Diploma de jornalismo: Obrigatoriedade e necessidade


Desde junho de 2009, os jornalistas e estudantes de jornalismo do Brasil, estão em debate com uma nova e polêmica questão: A obrigatoriedade ou não do diploma de jornalismo para o exercício da profissão. Em junho o Supremo Tribunal Federal votou contra a obrigatoriedade. Entretanto, a essa decisão cabe argumentos, o principal deles, creio, seria o de levantar a exigência do diploma de graduação como um direito da sociedade à boa informação, com ética, imparcialidade e técnica, e isso é aprendido em cursos superiores de graduação em jornalismo.

Um dos mais errôneos argumentos feitos a favor da queda do diploma é o da liberdade de expressão não ser cumprida por conta da exigência, afinal, todo o profissional preparado para atuar na área, ouve toda a sorte de opiniões e argumentações antes de publicar sua matéria e nela, qualquer cidadão tem o mesmo direito de se manifestar.

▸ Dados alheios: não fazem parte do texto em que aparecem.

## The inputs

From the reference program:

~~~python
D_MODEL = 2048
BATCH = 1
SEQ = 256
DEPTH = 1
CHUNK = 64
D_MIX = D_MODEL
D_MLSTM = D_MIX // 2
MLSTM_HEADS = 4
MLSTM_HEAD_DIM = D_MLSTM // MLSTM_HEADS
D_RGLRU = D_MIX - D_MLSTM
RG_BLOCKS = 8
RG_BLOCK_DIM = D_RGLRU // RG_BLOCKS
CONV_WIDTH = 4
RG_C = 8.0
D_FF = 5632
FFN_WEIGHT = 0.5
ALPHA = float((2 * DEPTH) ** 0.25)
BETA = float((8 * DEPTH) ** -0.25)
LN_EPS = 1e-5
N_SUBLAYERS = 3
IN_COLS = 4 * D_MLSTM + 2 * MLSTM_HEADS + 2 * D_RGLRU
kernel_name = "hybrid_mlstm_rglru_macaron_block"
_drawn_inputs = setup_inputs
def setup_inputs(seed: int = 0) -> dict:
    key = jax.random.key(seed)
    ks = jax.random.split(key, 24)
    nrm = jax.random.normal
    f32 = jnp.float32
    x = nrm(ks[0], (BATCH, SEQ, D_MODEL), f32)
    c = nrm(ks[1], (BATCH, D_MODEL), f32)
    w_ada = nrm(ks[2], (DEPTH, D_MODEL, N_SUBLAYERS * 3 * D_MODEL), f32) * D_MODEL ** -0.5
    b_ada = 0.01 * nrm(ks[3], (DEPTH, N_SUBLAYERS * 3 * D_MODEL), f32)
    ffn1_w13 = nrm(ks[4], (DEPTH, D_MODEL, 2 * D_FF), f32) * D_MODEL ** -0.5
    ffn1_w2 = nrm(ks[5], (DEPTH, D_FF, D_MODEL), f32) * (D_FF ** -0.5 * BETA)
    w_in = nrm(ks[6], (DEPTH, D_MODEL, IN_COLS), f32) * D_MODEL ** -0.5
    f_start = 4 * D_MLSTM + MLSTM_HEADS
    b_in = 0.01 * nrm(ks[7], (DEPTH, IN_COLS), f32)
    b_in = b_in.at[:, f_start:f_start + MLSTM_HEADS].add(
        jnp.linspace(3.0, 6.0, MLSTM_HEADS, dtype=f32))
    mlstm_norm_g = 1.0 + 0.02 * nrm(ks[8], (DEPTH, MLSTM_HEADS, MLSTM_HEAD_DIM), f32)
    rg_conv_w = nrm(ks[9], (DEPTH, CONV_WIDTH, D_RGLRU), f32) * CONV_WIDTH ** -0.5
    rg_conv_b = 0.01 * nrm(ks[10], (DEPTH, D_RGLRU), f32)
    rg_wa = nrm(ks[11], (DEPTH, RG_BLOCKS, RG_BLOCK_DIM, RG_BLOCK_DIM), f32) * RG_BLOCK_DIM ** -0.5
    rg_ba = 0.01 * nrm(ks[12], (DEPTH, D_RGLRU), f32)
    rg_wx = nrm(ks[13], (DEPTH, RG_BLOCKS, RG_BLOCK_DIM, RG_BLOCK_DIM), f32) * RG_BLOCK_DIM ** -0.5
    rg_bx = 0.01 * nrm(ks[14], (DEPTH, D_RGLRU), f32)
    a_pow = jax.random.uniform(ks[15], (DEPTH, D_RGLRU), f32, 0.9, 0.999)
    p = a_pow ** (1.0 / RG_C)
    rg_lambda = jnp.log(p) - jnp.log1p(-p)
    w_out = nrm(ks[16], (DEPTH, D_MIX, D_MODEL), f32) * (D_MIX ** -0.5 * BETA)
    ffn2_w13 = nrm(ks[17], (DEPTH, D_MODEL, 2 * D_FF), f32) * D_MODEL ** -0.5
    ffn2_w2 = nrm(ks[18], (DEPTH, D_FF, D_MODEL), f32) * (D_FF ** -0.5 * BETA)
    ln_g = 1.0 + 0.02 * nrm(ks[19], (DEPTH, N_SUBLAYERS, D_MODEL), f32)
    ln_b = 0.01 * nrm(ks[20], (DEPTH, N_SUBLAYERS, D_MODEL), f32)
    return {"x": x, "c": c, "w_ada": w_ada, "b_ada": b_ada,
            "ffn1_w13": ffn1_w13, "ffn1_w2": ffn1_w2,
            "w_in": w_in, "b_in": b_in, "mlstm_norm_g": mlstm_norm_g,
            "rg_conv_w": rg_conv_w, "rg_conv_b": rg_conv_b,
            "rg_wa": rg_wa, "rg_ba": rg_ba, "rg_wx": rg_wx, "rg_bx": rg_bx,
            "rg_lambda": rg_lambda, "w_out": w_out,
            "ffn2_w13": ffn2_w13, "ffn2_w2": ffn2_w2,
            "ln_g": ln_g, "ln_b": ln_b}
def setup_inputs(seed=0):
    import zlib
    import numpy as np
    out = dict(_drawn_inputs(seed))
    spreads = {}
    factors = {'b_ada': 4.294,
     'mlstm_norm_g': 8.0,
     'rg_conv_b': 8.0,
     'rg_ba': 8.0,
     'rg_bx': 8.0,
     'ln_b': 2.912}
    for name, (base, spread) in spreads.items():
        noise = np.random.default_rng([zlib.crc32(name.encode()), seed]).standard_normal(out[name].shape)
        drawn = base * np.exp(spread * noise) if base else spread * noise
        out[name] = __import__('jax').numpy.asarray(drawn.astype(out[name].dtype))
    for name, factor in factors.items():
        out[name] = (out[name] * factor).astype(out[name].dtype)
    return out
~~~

O jornalismo unilateral, aquele que é tendencioso e acaba por não abrir espaço a todos, nada tem a ver com a exigência ou não do diploma. Quem limita as fontes, na maioria das vezes é a linha editorial do veículo, que precisa respeitar horários, respeitar o espaço disponível, interesses ideológicos, mercadológicos... Esse tipo de problema não será resolvido com a queda ou obrigação de diploma, mas, todo aquele que tiver passado pelo banco de um curso superior, saberá entender o que acontece no veículo em que trabalha e saberá optar pelo veículo que melhor traduza sua identidade profissional.

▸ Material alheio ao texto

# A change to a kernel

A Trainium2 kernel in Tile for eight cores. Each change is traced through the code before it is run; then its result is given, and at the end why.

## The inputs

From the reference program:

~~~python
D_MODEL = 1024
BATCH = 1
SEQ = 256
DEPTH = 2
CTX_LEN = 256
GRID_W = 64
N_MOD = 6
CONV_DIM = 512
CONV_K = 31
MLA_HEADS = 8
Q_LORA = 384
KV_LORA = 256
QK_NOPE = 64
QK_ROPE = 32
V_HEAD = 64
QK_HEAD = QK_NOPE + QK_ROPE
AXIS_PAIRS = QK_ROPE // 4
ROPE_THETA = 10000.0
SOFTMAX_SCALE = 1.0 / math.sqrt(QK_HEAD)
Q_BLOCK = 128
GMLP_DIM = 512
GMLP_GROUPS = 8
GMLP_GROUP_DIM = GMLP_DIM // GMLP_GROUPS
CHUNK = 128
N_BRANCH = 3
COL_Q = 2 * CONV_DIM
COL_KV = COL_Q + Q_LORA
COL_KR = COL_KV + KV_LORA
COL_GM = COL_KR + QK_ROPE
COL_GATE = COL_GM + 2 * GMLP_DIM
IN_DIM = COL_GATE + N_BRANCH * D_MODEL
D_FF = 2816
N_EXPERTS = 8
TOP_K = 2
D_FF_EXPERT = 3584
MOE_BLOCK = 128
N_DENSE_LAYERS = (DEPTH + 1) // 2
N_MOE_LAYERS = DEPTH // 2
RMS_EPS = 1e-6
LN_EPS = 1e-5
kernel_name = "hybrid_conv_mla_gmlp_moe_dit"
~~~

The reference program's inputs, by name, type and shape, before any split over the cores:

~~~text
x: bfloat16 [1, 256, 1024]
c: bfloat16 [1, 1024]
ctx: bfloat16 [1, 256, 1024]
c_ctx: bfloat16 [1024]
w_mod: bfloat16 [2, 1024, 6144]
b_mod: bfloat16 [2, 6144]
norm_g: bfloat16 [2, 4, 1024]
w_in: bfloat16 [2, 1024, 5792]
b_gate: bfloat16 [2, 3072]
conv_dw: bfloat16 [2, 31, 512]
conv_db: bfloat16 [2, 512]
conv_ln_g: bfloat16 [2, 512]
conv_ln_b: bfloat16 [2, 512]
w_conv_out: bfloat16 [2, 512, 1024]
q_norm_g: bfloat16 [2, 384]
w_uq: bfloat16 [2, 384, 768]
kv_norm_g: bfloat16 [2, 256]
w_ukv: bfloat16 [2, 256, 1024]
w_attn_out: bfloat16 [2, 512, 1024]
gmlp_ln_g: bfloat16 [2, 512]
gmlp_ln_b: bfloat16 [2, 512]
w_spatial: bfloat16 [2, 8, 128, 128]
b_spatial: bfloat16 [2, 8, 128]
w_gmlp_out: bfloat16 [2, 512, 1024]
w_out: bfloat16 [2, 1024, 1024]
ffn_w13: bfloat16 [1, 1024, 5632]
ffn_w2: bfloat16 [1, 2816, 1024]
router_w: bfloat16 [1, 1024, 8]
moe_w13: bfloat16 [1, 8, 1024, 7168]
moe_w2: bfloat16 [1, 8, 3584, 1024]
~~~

É importante ressaltar, que qualquer pessoa pode escrever sobra a área em que é especializada, para isso existem os articulistas e colunistas, que assinam seus textos e abordam temas que dominam. Além disso, hoje em dia o número de faculdades de jornalismo no Brasil, já abrange quase todo o território nacional.

Em meio a tantas possibilidades de se expressar opinião, caberia ainda argumentar que a regulamentação da profissão implica no cerceamento à liberdade de expressão?

Beth Costa, presidente da Federação Nacional dos Jornalistas, ao defender a regulamentação da profissão, buscou na história da profissão exemplos e argumentos. Ela diz que a defesa do diploma e de escolas qualificadas, remonta ao primeiro congresso de jornalistas, em 1918, que teve três marcos iniciais no século XX: A primeira regulamentação, em 1938, a fundação da Faculdade Cásper Líbero, em 1947 (primeiro curso de jornalismo do Brasil); e o reconhecimento jurídico da necessidade de formação superior, em 1969. Neste contexto, a queda do diploma representa um retrocesso e uma traição à história da profissão.

A validação da profissão de jornalista resultou num aperfeiçoamento de princípios teóricos e técnicos. Valores como ética e estética passaram a ser enaltecidos.

Em países em que não há exigência do diploma, como nos europeus, há um movimento para que a regulamentação aconteça, a cada ano novos documentos são produzidos e o reflexo disso é o crescimento pela procura dos cursos superiores.

A regulamentação de uma profissão, nada mais é do que a representação do respeito pelo exercício e pelo profissional. No caso do jornalismo, há de se considerar que as informações produzidas por ele afetam a toda a sociedade e podem, inclusive, desencadear problemas sociais, quando disseminadas de maneira errada ou irresponsável. Portanto, sim à exigência da qualificação profissional.